Now, Tom and Willie have a complicated version of why that does not give you a Boltzmann brain problem.

Basically, they're not Everettians.

They're more Copenhagen-esque, and they have strict rules for what counts as an observer and things like that, and none of it really makes a lot of sense to me, even though I have tried, because I'm just so Everettian deep down that I have trouble wrapping my brain around what they're saying.

But as an Everettian...

It's very straightforward.

There's a quantum state.

It's evolving.

That's all you have to work with.

And so if most of the time people like me, if I conditionalized on the existence of an observer like myself, then I found that, oh, it's just a random fluctuation in empty space.

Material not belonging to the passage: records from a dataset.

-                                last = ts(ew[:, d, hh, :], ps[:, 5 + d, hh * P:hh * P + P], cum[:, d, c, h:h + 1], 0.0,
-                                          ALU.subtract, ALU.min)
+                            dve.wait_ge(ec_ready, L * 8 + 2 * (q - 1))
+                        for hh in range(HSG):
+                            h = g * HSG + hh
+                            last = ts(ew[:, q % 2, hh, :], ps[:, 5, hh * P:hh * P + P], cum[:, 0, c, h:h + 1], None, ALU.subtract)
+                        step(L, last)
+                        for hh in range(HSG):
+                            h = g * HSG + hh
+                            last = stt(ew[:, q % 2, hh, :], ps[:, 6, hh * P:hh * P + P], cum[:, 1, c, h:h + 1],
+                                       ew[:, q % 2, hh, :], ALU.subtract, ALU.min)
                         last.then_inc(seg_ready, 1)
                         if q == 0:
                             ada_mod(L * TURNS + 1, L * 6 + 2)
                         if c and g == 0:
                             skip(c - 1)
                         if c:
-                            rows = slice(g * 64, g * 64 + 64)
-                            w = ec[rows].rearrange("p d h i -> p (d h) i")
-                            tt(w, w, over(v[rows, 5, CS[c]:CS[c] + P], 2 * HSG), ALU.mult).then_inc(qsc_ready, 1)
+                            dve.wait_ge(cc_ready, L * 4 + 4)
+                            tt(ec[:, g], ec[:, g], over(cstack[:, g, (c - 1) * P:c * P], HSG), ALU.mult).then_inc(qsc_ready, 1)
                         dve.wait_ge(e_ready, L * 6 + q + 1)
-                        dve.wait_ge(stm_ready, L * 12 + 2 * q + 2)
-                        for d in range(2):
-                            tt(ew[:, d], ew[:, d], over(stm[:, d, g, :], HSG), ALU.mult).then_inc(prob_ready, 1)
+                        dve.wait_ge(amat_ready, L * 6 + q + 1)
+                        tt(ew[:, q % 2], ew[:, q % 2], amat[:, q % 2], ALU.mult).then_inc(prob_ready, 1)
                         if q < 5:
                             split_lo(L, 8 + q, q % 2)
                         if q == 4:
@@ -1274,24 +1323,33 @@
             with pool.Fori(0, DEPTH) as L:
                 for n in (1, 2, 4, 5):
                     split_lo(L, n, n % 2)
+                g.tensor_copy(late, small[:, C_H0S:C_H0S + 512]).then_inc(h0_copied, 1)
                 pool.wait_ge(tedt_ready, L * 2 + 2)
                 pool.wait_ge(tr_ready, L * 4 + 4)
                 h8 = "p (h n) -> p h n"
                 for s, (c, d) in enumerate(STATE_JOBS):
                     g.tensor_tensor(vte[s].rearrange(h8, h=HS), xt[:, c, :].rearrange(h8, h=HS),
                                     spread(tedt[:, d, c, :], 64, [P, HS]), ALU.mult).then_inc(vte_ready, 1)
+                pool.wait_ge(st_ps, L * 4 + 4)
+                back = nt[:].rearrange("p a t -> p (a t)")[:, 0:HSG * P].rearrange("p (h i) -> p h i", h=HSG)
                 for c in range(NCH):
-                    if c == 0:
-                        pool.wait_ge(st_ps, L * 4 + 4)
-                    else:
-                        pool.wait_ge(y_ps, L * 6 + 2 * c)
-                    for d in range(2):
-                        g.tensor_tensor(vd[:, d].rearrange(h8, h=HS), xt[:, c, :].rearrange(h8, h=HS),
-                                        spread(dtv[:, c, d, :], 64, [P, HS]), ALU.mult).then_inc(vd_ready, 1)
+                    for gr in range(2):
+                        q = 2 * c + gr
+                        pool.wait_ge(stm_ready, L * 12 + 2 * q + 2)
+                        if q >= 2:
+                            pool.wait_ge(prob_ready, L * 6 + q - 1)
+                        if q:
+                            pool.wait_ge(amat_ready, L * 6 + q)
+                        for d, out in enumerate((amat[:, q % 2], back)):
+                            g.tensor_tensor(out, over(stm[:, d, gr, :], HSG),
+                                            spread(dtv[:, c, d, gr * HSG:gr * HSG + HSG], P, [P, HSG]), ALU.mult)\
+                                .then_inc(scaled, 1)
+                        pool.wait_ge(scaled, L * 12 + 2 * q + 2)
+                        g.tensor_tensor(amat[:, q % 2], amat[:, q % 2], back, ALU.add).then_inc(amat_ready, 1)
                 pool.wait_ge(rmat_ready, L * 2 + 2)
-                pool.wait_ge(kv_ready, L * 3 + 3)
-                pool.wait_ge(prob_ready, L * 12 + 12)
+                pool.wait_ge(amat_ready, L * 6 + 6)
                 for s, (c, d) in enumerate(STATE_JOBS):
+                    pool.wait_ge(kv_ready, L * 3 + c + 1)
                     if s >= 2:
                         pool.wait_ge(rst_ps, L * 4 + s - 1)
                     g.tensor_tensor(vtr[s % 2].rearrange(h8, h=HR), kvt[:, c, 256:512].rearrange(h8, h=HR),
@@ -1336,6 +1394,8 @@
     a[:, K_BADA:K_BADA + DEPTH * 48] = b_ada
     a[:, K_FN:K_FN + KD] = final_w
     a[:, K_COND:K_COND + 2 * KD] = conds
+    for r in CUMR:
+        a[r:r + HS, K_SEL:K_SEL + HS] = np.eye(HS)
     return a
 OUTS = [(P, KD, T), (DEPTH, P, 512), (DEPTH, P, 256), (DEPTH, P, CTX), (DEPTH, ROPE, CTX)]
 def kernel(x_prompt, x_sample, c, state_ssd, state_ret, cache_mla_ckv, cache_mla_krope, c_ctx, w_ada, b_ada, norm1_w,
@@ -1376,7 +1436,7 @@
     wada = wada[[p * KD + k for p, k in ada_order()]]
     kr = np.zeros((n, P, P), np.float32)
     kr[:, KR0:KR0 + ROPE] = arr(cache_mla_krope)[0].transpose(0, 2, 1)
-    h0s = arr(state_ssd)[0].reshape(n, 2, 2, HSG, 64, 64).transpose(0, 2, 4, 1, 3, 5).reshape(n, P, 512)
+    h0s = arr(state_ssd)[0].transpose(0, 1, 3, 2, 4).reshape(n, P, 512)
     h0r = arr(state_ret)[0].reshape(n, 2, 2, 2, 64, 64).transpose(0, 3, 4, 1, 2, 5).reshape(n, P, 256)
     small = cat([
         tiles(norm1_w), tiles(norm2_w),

I would count that as bad.

And that's why I was not that excited about these ideas.

But what we realized, Sakshi and Nadia and myself, is that there's a loophole to this argument.

And it's kind of like a fussy technical loophole, to be perfectly honest.

But just the existence of a loophole, I think, is very interesting.

There's not, in other words, a knockdown argument that the universe can't be cyclic and described quantum mechanically in a finite dimensional Hilbert space.

And so the loophole is the following.

The way that you get the ordinary Poincaré recurrence theorem from Henri Poincaré at the end of the last century is to say, you know, there's some space of possibilities, some space of states through which the system evolves over time.

And if you don't really, really finely tune it, it will fill.